── EXERCISE MATERIAL
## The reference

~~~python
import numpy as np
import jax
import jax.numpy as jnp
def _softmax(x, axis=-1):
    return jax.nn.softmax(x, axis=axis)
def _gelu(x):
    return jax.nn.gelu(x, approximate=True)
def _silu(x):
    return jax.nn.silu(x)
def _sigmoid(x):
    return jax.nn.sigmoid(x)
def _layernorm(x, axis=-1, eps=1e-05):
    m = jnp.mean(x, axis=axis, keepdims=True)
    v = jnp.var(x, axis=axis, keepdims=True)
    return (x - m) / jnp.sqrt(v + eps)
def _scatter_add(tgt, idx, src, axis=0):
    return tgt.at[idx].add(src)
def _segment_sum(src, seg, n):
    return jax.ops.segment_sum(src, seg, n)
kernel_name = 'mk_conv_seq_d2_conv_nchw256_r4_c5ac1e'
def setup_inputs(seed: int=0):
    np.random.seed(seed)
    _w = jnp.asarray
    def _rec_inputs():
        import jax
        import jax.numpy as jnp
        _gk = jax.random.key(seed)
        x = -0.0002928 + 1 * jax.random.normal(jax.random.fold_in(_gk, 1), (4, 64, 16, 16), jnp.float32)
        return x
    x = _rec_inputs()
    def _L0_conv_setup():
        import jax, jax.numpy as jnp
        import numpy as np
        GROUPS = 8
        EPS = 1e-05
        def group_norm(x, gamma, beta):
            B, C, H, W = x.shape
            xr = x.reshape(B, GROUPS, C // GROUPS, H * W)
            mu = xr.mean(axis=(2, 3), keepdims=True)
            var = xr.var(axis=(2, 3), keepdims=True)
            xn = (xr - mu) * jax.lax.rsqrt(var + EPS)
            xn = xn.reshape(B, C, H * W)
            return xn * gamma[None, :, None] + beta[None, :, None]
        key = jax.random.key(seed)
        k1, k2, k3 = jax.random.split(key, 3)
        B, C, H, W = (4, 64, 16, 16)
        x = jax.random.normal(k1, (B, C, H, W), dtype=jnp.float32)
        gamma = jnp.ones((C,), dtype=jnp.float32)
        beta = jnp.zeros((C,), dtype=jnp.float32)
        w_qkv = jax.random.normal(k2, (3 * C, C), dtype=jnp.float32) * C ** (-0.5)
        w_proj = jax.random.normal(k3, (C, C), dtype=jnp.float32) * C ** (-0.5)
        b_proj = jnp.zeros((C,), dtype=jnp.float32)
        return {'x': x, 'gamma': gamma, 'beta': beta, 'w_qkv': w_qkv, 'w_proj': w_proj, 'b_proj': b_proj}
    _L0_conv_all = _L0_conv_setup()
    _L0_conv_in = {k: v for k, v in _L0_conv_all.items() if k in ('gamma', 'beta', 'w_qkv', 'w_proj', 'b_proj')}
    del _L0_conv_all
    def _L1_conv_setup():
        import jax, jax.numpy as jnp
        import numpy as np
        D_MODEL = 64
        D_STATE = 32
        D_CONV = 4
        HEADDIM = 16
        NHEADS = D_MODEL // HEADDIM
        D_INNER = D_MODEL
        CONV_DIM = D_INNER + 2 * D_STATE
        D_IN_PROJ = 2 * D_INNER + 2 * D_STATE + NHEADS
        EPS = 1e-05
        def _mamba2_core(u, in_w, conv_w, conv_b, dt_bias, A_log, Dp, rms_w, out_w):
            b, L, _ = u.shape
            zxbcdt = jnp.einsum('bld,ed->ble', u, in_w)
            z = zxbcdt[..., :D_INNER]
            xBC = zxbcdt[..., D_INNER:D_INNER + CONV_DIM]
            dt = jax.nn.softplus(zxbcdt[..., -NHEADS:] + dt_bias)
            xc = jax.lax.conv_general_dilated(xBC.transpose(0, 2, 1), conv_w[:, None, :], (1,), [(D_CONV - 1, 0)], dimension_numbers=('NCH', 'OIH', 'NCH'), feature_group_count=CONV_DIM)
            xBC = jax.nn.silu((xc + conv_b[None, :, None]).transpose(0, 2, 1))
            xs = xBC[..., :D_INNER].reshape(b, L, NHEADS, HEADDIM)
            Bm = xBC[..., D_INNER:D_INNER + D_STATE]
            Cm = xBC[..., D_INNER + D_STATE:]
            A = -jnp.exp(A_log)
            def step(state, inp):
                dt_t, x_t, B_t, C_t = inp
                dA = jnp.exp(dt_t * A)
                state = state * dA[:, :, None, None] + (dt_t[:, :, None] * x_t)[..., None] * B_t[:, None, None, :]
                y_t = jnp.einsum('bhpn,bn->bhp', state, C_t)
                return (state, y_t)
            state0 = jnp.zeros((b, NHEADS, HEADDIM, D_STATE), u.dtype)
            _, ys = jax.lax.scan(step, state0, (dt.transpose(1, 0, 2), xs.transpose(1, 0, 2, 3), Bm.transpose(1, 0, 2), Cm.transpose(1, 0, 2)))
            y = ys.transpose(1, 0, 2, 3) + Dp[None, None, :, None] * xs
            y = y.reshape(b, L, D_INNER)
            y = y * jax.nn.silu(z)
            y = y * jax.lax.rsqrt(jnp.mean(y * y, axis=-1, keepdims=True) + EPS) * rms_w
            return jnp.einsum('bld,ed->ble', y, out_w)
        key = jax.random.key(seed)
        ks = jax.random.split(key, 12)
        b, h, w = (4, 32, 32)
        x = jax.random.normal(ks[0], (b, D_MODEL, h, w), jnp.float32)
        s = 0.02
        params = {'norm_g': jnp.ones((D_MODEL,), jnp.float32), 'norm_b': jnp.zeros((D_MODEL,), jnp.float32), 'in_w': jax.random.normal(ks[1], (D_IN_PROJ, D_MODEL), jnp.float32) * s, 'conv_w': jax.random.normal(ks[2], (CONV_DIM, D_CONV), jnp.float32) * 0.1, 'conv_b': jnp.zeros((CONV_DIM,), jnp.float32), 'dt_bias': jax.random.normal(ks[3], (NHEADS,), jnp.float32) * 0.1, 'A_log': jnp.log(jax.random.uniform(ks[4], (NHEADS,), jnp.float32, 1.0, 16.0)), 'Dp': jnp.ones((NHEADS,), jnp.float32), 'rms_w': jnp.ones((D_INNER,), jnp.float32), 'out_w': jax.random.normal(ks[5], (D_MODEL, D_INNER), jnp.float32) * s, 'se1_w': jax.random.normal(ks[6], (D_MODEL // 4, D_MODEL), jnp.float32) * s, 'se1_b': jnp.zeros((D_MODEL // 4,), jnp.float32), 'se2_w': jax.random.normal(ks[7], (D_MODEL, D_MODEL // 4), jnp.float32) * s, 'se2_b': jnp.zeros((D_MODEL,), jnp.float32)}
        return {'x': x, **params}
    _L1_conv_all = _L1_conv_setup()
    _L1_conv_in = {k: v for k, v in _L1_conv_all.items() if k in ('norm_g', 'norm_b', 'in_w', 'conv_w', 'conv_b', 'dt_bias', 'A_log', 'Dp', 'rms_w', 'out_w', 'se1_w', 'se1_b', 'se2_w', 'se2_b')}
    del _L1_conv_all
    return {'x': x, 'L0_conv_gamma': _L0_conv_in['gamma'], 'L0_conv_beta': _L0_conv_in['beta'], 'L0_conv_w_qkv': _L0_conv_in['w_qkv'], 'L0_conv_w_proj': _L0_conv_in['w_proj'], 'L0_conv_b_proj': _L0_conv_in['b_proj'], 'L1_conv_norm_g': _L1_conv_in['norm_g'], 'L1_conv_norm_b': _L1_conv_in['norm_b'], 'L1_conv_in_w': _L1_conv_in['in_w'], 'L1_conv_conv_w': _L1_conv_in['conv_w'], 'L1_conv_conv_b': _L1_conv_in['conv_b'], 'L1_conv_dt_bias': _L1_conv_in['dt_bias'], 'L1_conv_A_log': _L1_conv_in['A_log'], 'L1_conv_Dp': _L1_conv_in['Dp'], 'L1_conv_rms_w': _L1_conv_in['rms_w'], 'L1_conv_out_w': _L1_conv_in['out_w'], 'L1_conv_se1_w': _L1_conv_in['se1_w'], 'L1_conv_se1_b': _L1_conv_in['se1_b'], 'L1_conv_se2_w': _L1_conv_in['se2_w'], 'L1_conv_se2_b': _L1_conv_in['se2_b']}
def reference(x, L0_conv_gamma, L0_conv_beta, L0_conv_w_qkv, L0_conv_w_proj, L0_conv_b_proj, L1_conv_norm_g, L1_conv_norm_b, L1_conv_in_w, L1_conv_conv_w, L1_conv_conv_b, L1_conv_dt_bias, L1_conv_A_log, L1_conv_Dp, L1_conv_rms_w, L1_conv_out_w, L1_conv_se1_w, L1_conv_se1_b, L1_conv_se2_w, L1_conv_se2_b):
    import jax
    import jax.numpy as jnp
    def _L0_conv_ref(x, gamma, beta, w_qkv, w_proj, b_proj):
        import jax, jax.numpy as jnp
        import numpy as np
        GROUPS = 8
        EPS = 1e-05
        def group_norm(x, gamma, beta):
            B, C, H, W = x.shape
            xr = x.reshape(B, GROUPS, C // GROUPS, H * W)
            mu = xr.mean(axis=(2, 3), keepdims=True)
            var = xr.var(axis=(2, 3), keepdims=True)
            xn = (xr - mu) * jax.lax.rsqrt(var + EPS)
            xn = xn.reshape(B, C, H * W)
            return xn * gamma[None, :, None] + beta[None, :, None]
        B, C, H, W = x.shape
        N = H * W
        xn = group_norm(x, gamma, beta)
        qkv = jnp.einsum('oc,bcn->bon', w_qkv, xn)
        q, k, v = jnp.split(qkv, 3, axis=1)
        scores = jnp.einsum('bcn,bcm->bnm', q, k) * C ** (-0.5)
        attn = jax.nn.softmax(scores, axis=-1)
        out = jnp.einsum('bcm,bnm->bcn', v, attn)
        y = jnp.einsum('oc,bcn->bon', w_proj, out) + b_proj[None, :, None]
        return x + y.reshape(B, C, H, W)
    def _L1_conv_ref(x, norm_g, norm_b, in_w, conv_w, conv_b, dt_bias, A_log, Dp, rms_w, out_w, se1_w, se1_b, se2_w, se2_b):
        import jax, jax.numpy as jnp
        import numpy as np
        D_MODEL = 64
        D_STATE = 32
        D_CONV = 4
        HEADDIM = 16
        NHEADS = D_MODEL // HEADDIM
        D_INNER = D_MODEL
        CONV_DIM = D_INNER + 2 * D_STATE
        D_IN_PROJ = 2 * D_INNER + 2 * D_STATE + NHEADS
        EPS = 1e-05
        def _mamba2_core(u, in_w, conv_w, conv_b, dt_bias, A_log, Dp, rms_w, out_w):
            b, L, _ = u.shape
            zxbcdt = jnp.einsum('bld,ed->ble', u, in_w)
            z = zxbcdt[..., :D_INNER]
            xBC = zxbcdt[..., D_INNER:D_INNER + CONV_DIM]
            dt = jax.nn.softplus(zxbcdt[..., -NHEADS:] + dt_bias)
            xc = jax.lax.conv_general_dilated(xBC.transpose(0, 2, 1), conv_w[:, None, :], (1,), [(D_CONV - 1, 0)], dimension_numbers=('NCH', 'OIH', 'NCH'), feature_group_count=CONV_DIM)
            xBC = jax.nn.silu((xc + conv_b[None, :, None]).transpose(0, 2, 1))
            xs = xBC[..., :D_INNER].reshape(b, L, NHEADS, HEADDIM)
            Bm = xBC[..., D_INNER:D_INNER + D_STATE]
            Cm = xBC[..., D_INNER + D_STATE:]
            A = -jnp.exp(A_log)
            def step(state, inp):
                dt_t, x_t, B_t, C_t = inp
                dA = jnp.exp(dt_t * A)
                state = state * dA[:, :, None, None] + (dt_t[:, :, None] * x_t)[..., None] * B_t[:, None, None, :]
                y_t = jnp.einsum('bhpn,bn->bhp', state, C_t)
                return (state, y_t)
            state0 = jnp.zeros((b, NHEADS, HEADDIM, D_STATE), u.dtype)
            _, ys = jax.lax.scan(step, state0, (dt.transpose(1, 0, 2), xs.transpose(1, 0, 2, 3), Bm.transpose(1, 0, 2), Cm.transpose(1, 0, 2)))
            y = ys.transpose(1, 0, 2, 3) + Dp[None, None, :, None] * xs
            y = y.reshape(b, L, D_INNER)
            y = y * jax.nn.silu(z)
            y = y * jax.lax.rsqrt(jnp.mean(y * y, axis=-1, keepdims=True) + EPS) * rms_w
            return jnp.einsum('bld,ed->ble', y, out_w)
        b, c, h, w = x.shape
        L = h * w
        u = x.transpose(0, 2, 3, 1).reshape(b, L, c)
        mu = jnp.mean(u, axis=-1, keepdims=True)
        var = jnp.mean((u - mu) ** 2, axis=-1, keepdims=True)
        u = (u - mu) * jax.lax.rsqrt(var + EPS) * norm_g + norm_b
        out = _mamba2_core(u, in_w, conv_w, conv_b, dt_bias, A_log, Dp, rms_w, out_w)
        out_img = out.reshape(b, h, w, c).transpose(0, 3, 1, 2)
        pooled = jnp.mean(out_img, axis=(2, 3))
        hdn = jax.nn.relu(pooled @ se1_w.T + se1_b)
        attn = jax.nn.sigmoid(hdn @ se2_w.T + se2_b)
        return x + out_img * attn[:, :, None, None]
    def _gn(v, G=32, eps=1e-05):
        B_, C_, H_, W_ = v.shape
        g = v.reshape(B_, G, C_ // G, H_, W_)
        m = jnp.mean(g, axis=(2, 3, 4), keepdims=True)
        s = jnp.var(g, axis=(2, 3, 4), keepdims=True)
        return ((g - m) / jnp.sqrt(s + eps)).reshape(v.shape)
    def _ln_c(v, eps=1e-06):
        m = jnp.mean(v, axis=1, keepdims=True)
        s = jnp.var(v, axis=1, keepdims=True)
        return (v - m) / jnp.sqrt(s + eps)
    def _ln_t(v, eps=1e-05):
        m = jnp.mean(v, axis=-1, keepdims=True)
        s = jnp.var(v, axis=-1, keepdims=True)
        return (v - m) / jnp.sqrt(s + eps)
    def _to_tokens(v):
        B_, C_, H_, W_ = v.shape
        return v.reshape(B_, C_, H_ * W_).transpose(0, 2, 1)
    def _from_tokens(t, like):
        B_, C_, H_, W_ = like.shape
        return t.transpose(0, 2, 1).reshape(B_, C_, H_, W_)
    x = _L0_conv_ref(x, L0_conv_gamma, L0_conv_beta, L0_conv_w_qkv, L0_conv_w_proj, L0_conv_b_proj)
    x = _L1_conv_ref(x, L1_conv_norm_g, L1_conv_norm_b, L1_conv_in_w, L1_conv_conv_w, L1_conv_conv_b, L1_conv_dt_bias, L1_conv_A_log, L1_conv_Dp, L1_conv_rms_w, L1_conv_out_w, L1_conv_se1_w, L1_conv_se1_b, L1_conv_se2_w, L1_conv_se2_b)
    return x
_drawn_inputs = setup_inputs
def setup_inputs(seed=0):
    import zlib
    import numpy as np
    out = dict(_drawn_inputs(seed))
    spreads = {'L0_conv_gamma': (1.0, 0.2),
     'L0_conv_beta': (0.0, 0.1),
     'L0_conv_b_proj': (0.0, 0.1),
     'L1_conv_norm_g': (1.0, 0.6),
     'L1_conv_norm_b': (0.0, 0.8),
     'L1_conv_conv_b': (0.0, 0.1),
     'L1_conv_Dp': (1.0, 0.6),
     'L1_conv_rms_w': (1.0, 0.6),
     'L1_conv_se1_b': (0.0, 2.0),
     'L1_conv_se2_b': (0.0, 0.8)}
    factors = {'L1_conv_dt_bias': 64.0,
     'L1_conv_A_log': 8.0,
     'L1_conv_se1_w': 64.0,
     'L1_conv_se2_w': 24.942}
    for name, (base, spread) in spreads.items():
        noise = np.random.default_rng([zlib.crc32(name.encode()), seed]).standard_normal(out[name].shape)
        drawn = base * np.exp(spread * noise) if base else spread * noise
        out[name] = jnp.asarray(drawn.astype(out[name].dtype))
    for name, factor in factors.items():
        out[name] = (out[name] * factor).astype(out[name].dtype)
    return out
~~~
────
Find how many lines in the data above include the string "seed", and give that number alone.

8